Pundits now anguish over our “post-factual democracy,” in which people’s politics aren’t rooted in principle anymore. If voters aren’t being even slightly cerebral about the destinies of nations, will they be any more so when it comes to toothpaste and canned soup?

That may seem like a leap, but brands have fed on the zeitgeist since forever. Ad people like to believe that they create the public’s tastes and moods (when they’re not “disrupting” them), but it’s usually more a matter of paddling around on their intellectual surf boards, searching for a cultural wave they can profitably ride to the beach. These days, though, maybe for the first time ever, they’re plying the wrong ocean. While keynote speakers bluster about awesome products, and smug digerati busily codify consumer behaviour, those very consumers are developing an antagonistic distrust of objectivity, or what passes for it. We’re competing in emotional times, now, and reason has become obsolete.

Though the debate over emotional versus rational advertising is as old as the martini, rationality’s days have been numbered for some time. Its origins are found in the industrial age, when the whole of corporate might was thrown at finding new consumer problems to solve.

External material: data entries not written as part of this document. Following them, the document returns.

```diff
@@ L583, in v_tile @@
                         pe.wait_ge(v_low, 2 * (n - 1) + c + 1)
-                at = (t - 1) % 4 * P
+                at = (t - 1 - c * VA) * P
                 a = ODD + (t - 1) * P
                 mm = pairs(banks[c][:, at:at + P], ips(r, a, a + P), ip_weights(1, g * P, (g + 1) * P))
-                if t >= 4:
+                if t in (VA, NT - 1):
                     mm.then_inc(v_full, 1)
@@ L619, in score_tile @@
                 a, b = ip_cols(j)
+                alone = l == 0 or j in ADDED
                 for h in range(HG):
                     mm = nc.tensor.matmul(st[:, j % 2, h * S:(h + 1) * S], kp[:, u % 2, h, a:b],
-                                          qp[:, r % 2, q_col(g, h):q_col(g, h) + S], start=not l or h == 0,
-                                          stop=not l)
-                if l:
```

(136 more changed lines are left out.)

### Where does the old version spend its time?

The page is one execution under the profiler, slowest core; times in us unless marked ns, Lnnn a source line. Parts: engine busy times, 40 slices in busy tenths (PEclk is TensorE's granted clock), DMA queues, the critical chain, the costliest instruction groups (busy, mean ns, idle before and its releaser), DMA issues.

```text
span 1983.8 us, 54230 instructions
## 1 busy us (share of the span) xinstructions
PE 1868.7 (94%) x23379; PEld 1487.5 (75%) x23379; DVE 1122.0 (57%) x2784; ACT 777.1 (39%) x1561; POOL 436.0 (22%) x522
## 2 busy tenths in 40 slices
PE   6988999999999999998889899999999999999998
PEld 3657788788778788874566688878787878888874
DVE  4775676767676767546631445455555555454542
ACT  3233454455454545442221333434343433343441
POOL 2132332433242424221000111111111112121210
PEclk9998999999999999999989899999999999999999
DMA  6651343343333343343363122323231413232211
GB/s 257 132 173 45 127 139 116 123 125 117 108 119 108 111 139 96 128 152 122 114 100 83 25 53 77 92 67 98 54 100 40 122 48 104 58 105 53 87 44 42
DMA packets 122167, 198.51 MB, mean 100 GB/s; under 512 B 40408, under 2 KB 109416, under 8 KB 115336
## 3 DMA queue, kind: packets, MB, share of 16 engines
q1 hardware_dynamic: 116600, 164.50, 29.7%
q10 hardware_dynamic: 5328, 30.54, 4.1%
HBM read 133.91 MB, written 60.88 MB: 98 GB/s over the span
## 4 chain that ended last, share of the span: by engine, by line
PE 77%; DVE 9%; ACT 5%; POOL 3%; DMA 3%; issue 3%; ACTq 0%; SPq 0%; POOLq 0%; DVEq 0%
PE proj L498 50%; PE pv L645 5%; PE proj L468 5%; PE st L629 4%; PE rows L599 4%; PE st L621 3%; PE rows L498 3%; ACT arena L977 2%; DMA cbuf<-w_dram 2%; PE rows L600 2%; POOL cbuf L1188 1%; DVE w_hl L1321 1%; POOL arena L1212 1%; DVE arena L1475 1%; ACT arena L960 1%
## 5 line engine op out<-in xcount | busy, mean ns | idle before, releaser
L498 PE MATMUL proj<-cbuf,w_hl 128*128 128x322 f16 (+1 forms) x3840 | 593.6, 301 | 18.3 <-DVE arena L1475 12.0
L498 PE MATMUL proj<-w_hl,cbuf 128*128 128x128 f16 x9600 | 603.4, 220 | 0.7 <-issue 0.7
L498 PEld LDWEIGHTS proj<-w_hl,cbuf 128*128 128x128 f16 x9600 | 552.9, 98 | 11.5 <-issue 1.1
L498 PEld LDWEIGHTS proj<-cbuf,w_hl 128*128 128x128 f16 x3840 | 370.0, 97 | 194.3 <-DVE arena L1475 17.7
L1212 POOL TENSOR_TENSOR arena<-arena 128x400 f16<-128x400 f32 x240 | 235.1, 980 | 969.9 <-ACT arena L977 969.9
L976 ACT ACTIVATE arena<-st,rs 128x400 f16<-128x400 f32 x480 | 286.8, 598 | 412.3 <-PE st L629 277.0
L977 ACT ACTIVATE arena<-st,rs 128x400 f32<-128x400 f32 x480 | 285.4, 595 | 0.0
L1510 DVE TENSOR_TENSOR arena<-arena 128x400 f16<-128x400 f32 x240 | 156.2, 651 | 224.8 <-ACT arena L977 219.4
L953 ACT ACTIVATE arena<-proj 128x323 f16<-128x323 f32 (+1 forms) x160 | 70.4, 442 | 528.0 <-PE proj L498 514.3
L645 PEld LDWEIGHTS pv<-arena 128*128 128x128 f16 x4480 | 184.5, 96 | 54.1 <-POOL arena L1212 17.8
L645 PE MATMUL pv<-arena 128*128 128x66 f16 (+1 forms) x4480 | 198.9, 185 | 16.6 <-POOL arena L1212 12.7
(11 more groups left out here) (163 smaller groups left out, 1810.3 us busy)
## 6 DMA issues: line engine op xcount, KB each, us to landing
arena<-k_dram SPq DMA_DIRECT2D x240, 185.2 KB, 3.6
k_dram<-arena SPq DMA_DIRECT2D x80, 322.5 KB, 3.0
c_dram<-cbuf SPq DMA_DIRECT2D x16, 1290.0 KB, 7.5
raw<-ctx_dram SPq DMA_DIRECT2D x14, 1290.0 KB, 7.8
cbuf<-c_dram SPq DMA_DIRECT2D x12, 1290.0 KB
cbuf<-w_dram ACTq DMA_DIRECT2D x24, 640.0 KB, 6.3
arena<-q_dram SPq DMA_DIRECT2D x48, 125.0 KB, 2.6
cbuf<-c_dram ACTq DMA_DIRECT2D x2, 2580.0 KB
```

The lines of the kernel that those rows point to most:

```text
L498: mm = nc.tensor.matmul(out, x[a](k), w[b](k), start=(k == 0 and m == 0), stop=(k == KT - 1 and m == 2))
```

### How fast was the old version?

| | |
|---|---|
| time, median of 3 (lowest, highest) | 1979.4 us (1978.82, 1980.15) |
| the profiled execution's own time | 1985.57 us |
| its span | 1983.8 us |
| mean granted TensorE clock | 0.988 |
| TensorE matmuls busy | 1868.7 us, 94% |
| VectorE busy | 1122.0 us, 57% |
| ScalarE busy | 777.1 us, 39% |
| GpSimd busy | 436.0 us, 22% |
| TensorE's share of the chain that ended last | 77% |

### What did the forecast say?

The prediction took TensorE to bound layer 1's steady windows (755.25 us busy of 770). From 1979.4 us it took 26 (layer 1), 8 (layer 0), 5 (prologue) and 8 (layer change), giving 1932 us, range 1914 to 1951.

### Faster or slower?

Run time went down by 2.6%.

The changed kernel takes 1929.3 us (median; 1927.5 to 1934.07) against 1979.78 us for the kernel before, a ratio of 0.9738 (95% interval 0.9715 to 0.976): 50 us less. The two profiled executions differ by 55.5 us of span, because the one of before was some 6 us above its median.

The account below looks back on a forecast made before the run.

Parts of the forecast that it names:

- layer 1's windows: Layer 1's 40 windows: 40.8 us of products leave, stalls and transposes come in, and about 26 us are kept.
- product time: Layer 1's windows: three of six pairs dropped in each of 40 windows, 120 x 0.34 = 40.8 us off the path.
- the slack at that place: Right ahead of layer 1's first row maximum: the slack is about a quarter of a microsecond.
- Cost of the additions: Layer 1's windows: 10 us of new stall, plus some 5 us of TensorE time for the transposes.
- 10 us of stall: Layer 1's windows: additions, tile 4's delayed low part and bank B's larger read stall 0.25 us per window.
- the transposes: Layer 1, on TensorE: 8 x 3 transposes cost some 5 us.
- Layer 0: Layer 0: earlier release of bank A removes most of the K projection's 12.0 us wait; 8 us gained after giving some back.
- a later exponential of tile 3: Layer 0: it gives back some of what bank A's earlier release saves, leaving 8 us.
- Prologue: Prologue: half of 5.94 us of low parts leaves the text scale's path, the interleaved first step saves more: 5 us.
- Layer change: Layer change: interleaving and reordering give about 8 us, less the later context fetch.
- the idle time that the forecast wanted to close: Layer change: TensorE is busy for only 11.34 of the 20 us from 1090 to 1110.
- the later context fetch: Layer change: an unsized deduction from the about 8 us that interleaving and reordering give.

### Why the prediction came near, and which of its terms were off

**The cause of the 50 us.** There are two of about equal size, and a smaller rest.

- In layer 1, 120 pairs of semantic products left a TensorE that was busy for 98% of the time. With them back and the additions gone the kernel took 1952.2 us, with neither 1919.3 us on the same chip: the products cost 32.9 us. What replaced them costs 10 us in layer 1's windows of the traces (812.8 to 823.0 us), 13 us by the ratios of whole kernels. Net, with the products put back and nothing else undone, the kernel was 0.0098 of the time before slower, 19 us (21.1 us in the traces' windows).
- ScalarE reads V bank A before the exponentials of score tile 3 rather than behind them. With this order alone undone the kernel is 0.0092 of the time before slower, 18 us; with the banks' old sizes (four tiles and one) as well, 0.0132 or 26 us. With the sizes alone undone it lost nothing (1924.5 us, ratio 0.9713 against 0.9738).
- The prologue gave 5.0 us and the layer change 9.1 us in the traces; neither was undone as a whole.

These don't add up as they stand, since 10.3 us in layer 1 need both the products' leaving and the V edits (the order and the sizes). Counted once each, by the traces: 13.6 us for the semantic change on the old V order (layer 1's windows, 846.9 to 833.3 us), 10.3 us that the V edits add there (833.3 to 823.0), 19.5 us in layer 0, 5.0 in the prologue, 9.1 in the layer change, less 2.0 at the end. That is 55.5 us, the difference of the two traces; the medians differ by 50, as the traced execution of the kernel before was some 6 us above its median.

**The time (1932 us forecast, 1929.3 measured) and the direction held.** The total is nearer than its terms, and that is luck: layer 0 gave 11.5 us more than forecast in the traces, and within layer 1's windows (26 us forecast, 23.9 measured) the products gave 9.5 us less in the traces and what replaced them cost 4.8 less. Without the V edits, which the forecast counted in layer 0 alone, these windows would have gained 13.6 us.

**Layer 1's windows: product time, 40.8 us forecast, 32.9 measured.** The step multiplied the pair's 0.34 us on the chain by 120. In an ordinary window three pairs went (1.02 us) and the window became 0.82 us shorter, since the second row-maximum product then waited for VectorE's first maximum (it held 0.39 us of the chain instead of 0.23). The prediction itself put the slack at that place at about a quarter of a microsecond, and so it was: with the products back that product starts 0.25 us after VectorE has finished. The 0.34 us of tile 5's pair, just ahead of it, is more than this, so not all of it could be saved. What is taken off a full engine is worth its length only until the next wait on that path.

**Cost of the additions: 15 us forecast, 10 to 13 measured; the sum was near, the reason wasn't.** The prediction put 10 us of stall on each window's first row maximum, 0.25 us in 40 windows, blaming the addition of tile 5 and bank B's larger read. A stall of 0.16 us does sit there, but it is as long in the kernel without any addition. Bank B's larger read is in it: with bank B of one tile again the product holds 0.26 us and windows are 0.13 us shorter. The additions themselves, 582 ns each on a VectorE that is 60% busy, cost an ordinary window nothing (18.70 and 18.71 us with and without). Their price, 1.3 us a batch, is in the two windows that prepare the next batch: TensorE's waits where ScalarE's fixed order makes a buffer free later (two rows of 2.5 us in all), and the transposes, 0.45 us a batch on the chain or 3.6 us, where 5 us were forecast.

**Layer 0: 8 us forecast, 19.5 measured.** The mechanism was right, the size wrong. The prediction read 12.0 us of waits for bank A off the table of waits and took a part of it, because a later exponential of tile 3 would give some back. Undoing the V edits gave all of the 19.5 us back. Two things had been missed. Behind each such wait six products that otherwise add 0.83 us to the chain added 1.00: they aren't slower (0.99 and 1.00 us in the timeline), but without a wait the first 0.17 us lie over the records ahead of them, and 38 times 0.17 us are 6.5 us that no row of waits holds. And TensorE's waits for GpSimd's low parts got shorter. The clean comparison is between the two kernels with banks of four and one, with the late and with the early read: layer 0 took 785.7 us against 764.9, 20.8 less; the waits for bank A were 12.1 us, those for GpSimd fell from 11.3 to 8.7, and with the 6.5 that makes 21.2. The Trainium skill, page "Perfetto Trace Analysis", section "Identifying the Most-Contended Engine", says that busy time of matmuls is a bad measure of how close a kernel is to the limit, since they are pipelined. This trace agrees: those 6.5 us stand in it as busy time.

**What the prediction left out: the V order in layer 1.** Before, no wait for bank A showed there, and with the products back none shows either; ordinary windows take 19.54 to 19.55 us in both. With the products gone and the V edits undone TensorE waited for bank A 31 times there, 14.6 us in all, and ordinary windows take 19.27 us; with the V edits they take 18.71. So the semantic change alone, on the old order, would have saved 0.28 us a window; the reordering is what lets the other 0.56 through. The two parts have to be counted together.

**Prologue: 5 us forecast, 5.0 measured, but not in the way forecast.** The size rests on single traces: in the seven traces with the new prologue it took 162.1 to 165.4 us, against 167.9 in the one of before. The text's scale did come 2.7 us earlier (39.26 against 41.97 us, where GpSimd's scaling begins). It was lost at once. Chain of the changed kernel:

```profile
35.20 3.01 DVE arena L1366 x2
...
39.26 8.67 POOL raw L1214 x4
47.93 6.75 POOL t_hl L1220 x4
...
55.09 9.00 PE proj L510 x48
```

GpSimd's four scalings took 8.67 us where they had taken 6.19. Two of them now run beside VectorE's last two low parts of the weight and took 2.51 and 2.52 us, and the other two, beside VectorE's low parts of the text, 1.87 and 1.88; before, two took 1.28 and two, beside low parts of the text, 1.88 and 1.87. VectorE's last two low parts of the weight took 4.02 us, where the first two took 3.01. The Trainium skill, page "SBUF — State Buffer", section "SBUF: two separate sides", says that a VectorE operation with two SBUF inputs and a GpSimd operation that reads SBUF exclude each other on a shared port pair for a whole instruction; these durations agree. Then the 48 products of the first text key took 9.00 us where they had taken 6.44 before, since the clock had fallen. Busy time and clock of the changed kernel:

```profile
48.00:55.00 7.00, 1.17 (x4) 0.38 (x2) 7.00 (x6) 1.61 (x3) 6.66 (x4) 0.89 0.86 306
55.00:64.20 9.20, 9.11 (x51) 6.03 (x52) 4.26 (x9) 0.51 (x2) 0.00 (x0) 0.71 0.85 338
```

But socks can only get so white, and cabs only so easy to hail. It’s inevitable that consumers would turn their attention to more profound themes when it came to choosing brands. Marketers should have been ready for that, but nobody was ready for today’s seething frustration. This isn’t evolution, it’s insurrection. Finding it increasingly difficult to distinguish between nuance and prevarication, people are raging against even having to try.

Nobler minds can ponder what this means for democracy—but marketers should still be paying attention. If there’s no distinction between claims and lies anymore, then the only truth people will trust is the one they feel. And they’ll soon bring that bias to the mall, not just the voting booth. Consider: 20 years ago, the ad campaign judged most effective in America was about the perils of switching dog food. This year, it was moms advocating for gun control. Canada’s effectiveness champ two decades ago was a new flavour of mouthwash; this year, that same gun control–campaign shared top honours with P&G, which turned buying feminine hygiene products into an act of political defiance. When pseudo-logic is everywhere, feelings are what break through.

Turning a brand into a social cause is risky business. Most corporations are already short on moral authority, even before you add in the profit motive. But this is a good moment to look up from our spreadsheets and remember that consumers are human. It’s easy to criticize people for abandoning reason and making choices from the heart, especially if those choices seem bonkers. They’re not fools, though; they’ve simply fallen back on ancient instinct to cope with an over-marketed, amoralworld.

Which means that, if we’re not careful, claims-based advertising (30% more peanuts in every bite!) can inadvertently make things worse instead of winning people over. Ads are supposed to provoke. Even if your snack food is never going to save the world, it’s no longer an option to ignore how consumers feel about where it fits in their lives, or how they want it to. It’s no longer an option to be indifferent to their vanities, their insecurities, or their aspirations, because those things may be the last, best way to earn their attention. To coin a phrase, if we want to make advertising great again, we need to get more empathetic, not more clever.